27 Jul 2016

DHB pushes to keep murder-accused monitored

12:40 pm on 27 July 2016

Waitemata District Health Board is seeking a court order to permanently monitor a mental health patient accused of murder when his decade-long time limit for detention lapses.

Martin Robert Lyall has been kept at forensic psychiatric unit the Mason Clinic as a special patient after he fatally stabbed Kevan Newman in West Auckland in 2005.

A special patient order keeping him at the unit for a maximum of 10 years expires in December.

Restricted patient orders are very rare - only eight patients have ever been classed as such, but the Waitemata DHB said its doctors believed it was appropriate in Lyall's case.

Waitemata DHB said it had asked the Ministry of Health's national director of mental health to apply to the court to change Mr Lyall's status from a special to a restricted patient in order to keep him under the care of the Mason Clinic.

Auckland Regional Forensic Psychiatry Services clinical director Jeremy Skipworth said this was the only option.

"Changing Mr Lyall's status from a special patient to a restricted patient is the only mechanism available by law to retain a similar level of clinical and administrative oversight to that which he receives currently as a Special Patient," he said.

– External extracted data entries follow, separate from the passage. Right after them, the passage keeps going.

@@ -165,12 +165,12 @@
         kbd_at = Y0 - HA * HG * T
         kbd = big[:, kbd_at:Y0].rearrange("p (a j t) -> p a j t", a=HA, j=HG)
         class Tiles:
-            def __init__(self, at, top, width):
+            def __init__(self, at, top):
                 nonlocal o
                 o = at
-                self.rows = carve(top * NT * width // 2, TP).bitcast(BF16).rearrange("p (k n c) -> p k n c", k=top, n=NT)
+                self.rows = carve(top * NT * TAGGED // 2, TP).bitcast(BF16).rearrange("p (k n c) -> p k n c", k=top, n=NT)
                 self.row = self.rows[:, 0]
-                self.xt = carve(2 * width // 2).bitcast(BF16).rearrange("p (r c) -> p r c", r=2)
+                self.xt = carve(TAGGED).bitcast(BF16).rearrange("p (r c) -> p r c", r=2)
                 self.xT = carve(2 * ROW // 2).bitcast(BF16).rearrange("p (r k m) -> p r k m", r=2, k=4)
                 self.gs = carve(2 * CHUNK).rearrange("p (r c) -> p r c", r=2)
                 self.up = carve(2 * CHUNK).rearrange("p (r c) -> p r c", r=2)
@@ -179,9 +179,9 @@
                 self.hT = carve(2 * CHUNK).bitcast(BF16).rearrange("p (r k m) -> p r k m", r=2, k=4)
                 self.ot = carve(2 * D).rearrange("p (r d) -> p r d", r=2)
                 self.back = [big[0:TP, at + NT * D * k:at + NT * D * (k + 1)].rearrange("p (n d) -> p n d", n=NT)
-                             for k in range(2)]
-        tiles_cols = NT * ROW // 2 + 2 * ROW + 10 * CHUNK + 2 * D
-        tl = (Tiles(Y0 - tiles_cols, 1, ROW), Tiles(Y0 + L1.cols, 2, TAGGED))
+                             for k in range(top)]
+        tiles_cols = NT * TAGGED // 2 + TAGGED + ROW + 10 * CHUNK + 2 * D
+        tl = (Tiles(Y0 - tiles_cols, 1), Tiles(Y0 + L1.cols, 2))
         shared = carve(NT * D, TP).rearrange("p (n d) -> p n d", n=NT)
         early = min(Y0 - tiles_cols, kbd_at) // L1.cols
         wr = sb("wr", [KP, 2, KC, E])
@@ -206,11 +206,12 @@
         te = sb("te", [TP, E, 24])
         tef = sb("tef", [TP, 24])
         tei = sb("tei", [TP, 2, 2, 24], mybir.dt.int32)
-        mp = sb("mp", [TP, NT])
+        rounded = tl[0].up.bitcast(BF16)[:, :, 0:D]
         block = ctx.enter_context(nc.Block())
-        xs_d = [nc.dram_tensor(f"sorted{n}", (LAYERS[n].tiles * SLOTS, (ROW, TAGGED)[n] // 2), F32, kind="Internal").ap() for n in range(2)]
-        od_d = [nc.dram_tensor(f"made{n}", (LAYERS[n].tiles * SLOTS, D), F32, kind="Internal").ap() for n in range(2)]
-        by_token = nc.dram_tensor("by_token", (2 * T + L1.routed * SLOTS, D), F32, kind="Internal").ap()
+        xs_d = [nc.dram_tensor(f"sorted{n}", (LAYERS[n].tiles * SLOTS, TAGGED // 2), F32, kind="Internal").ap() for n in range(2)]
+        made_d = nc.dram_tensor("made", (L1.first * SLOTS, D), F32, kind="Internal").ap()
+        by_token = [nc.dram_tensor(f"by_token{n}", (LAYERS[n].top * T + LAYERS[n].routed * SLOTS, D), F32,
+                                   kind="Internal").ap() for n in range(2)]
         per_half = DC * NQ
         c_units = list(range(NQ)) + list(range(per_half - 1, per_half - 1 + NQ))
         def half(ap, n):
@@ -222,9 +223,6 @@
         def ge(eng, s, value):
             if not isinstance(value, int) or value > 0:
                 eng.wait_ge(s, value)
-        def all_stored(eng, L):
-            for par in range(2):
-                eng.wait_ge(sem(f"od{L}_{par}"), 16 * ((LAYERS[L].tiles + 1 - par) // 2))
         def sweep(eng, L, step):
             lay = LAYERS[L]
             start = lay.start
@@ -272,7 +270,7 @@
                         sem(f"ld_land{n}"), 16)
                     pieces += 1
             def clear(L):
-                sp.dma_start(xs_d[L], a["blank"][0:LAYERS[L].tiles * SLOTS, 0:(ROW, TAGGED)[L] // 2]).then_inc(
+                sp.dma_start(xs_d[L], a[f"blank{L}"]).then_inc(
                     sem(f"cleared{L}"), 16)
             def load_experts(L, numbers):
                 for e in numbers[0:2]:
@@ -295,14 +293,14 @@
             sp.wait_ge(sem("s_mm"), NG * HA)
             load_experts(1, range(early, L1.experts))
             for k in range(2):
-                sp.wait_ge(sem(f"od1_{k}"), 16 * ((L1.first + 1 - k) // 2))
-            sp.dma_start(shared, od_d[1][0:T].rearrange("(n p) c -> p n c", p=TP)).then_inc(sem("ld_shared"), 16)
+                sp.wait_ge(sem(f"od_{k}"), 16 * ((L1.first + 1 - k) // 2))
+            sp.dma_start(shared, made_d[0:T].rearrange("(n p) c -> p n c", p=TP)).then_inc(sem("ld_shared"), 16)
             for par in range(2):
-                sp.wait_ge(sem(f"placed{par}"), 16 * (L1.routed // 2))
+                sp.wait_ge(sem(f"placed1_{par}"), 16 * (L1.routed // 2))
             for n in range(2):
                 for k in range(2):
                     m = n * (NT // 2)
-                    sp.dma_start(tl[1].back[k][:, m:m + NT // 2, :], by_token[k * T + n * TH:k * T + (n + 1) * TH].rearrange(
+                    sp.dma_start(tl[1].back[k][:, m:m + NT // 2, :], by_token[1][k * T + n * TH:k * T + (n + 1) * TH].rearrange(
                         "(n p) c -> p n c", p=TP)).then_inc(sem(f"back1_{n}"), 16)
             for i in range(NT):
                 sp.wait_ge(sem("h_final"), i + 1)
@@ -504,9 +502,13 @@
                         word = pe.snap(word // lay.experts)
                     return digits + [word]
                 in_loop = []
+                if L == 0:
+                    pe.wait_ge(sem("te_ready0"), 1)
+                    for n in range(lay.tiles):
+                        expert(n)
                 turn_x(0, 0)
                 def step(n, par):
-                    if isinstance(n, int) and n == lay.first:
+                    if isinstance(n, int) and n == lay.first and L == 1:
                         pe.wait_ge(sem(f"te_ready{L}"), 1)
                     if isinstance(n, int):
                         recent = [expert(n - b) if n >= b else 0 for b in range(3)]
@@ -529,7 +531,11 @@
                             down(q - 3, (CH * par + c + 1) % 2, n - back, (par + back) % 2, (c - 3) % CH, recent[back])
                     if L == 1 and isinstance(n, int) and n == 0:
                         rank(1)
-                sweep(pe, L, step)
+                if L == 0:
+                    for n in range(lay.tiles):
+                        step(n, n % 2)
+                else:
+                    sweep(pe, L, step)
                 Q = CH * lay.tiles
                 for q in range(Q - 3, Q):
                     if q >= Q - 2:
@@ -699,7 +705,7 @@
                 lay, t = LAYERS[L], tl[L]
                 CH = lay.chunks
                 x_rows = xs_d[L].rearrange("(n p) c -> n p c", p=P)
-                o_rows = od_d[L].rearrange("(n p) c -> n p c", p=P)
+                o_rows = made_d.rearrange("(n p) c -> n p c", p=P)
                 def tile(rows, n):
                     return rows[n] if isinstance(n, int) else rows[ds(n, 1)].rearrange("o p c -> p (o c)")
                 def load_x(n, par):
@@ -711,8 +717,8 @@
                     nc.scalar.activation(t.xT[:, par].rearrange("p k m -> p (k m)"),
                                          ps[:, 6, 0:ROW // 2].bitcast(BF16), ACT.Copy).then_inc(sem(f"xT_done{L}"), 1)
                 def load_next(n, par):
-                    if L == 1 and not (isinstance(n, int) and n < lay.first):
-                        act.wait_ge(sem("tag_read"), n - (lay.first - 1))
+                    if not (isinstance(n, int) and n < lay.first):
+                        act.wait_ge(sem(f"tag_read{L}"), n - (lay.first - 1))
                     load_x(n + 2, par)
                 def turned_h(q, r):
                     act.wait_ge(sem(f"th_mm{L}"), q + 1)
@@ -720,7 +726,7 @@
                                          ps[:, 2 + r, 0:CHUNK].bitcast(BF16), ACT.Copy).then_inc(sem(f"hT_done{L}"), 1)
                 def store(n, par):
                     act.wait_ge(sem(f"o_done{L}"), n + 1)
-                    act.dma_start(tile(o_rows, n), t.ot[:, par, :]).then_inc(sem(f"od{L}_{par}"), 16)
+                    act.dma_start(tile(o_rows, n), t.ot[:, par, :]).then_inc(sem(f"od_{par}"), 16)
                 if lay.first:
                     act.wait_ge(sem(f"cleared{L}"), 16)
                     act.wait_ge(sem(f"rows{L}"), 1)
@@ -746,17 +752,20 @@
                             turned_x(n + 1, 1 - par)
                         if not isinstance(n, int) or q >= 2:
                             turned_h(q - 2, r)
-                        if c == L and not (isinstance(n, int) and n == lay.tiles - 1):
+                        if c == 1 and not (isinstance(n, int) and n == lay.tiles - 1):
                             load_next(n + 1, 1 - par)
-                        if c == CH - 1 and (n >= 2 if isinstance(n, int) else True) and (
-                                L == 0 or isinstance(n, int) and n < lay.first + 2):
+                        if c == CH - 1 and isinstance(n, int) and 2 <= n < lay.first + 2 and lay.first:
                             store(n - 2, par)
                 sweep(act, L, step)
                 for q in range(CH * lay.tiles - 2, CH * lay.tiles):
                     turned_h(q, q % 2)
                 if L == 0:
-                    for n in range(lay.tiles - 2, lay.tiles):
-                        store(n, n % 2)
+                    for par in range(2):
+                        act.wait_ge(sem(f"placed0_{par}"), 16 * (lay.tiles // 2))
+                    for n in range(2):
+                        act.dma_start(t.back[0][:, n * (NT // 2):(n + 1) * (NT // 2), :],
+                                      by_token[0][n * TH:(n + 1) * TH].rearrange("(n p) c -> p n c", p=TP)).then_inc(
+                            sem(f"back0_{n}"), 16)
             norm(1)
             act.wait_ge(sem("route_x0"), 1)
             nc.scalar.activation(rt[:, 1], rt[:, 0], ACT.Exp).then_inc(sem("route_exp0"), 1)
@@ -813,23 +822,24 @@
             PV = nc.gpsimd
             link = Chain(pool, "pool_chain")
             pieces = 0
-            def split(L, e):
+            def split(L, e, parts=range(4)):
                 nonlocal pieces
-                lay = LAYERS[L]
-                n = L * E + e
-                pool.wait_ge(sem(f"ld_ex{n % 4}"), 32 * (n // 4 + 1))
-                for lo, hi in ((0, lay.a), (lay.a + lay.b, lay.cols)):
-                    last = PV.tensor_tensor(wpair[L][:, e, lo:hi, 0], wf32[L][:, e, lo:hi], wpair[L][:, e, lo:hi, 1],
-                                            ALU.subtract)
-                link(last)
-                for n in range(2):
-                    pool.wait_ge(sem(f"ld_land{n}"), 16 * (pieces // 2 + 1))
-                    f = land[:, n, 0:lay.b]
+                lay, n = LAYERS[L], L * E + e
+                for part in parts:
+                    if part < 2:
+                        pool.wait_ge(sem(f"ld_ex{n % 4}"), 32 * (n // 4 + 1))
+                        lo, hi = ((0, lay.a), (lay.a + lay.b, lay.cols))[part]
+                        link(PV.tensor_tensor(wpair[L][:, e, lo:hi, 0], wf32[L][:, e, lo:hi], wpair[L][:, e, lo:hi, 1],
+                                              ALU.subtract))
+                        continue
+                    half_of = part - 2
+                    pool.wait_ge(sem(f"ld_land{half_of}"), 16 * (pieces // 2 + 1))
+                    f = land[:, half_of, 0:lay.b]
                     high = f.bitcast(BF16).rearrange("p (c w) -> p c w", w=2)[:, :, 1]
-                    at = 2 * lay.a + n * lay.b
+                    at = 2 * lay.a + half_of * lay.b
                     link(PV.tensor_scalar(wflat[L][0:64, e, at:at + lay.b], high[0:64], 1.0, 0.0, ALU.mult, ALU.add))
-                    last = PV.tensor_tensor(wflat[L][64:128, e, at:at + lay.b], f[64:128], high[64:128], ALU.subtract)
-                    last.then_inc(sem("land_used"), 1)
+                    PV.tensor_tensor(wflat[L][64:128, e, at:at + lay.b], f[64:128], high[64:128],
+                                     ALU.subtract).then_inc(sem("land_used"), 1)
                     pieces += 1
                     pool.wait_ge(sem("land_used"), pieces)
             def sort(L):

The Ministry of Health was now looking at the possibility of applying for a court order.

Without the order Mr Lyall's care would be managed under a compulsory treatment order, which meant there would be no oversight from the Ministry of Health's Director of Mental Health or the Minister of Health, Dr Skipworth said.

The seeking of a restriction order is rarely undertaken, with - only eight patients in the country have been given this status, Dr Skipworth said.

"But it is the opinion of our expert clinicians that it is appropriate in Mr Lyall's case," he said.